Viajar despedaza la rutina. Despega, separa. Repetir aeropuertos me reconforta y visitar alguno nuevo me alerta todos los sentidos. No acabas de saber bien al lugar al que te diriges y sin embargo caminas con el paso seguro y una prisa moderada, razonable. No sé por qué, en realidad.
Tengo ganas, como siempre, de llegar. Instalarme, convertir el lugar en mi casa, intentar memorizar el nuevo número de habitación [últimamente tengo un truco infalible, con tantos hoteles: siempre llevo conmigo el envoltorio de cartulina que suele acompañar las tarjetas magnéticas, con todos los datos, dirección incluida], mirar por encima del hombro algún mapa, conversar en recepción para sugerencias y empezar a perderme.
Hacia afuera, al volante, paseando, alguna carrera al trote corto, explorando horizontes muy amplios para que la vista se pierda, el olor a mar se instale en mi memoria, el tiempo discurra.
Hacia adentro, revisando a fondo la última década de mi vida, que no me está gustando; haciendo listas de lo mejor y lo peor, lo que sí y lo que no, quién se queda y quién saldrá despedido y acompañado hasta la puerta principal, como mandan los cánones más elementales de educación, qué ilusiona y qué me mantiene indiferente.

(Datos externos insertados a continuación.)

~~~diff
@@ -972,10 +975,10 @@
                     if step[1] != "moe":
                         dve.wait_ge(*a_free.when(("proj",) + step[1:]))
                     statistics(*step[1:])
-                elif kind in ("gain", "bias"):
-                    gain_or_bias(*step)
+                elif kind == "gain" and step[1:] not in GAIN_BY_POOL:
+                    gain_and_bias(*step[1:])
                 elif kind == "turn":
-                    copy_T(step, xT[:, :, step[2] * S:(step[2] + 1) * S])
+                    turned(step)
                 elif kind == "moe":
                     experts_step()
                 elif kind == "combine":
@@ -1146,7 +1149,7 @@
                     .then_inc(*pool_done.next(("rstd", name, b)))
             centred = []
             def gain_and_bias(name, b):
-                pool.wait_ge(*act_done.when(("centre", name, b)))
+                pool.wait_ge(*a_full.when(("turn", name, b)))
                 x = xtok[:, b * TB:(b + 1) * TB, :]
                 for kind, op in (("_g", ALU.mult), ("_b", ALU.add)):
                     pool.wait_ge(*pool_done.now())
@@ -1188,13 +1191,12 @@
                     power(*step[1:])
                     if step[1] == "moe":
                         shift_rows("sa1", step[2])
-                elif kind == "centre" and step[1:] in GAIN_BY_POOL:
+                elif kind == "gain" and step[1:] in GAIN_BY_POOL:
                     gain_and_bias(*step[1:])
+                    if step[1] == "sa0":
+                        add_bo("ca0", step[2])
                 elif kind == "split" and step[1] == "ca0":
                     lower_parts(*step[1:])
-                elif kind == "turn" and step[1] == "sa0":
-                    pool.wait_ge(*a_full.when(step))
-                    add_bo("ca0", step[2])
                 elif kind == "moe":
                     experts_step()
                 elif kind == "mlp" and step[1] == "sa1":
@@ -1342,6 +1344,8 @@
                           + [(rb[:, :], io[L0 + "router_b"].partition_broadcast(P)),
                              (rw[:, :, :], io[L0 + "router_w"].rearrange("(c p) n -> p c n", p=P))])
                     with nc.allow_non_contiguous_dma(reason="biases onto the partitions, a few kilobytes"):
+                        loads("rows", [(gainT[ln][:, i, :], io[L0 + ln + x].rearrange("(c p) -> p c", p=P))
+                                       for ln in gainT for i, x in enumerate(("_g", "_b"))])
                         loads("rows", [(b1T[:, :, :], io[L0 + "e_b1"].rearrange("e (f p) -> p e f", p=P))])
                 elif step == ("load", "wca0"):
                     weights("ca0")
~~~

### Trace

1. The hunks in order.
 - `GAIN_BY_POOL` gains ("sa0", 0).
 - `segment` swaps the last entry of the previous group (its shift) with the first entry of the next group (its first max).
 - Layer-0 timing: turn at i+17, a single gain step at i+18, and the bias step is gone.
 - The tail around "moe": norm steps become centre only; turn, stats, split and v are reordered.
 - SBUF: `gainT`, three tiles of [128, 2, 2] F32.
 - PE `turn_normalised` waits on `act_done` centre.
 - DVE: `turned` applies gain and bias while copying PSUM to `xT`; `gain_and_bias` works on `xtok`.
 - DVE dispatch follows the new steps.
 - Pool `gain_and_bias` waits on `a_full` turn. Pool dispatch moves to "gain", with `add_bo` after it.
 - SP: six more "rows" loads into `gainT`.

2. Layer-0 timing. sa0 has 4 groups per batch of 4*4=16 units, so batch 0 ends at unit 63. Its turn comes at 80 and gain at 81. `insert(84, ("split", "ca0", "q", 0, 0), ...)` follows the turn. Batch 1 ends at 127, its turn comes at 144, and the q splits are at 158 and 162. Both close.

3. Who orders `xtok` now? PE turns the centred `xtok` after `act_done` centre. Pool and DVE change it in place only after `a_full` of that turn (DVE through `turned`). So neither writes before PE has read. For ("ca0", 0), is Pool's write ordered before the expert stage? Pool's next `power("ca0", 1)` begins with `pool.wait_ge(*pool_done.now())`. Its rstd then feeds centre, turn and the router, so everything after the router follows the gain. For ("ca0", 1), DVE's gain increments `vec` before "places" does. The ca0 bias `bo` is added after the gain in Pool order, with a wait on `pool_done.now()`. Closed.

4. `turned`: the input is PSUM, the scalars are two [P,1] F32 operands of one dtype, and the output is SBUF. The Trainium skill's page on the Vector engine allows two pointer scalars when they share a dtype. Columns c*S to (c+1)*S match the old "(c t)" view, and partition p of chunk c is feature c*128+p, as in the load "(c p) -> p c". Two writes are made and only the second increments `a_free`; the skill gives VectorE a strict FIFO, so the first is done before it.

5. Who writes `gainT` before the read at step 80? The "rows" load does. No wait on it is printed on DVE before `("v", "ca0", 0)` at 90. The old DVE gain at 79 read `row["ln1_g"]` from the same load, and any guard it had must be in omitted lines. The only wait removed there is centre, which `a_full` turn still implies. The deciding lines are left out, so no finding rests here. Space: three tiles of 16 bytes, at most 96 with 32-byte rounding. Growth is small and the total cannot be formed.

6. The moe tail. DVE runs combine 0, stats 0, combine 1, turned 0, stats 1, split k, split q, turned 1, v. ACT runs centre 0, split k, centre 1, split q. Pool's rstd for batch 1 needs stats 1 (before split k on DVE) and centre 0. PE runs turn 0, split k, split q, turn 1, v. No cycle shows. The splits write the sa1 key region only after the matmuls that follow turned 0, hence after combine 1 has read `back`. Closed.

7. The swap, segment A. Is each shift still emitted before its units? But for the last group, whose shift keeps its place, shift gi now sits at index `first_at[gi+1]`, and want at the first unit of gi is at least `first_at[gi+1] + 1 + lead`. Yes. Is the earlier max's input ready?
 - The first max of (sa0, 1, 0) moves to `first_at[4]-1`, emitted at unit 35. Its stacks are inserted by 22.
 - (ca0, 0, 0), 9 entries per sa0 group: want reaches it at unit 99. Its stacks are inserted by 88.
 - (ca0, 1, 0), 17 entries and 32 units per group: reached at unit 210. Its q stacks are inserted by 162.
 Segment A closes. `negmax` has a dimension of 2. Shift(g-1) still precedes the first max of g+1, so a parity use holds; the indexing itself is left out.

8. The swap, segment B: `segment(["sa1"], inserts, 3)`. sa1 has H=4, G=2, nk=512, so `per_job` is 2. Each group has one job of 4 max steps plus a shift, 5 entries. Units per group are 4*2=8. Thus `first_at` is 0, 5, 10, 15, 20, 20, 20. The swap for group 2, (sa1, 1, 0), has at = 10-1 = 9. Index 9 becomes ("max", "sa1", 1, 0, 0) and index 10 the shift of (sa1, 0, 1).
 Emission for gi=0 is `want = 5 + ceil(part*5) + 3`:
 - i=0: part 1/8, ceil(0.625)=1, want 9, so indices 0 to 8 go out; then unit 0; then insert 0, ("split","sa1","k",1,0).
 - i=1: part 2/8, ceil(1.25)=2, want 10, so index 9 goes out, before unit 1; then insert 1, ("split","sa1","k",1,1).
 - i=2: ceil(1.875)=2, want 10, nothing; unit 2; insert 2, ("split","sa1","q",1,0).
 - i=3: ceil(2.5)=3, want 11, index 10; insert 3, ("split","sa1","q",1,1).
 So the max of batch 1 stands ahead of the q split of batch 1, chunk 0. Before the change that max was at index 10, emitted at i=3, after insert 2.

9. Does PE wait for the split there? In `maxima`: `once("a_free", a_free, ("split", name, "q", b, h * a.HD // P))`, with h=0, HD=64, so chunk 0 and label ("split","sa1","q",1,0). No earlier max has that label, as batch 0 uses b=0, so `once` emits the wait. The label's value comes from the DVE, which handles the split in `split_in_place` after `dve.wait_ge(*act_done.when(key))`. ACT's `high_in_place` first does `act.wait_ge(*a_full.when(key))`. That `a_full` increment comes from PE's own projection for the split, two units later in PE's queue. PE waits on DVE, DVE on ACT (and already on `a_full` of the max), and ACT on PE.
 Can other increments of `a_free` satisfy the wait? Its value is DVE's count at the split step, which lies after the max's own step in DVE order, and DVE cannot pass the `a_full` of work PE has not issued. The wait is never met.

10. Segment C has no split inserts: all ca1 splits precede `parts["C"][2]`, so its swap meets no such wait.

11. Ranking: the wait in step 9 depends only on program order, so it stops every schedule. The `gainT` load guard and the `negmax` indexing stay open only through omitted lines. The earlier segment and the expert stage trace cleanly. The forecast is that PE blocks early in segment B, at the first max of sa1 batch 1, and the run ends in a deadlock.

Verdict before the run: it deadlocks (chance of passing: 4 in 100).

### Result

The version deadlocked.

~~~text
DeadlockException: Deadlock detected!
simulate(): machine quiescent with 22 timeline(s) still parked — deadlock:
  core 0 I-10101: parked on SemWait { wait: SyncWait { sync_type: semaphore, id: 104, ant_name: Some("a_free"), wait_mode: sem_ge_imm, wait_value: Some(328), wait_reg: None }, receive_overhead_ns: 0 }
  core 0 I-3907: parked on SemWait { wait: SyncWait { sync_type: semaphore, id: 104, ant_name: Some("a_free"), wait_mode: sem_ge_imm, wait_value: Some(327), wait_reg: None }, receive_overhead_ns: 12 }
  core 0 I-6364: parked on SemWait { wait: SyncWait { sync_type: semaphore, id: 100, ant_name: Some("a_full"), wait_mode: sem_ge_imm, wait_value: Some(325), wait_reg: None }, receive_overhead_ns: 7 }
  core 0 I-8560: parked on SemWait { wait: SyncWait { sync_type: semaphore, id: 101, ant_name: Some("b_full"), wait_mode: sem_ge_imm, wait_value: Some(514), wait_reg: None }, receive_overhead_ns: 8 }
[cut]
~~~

Año del mono, este que empieza. Malo para nuevos proyectos, pésimo para nuevas asociaciones, convulso y extraño. Al menos para los dragones de madera, por lo que he podido leer.
Con todo esto saldrá una lista real. Este año no será figurada, ni un pensamiento breve con un par de conclusiones: haré esto y esto, me apetece lo otro, me gustaría vivir lo de más allá... No. Este año no. Porque he aprendido que hay personas que no son lo que parecen. Y eso ha sido un descubrimiento infernal. Porque ahora, además de un animal que ha sobrevivido y es peligroso, soy un monstruo desconfiado, que no tiene nada que perder.
Colecciono despedidas, palabras no dichas y heridas abiertas. Miedo, me doy...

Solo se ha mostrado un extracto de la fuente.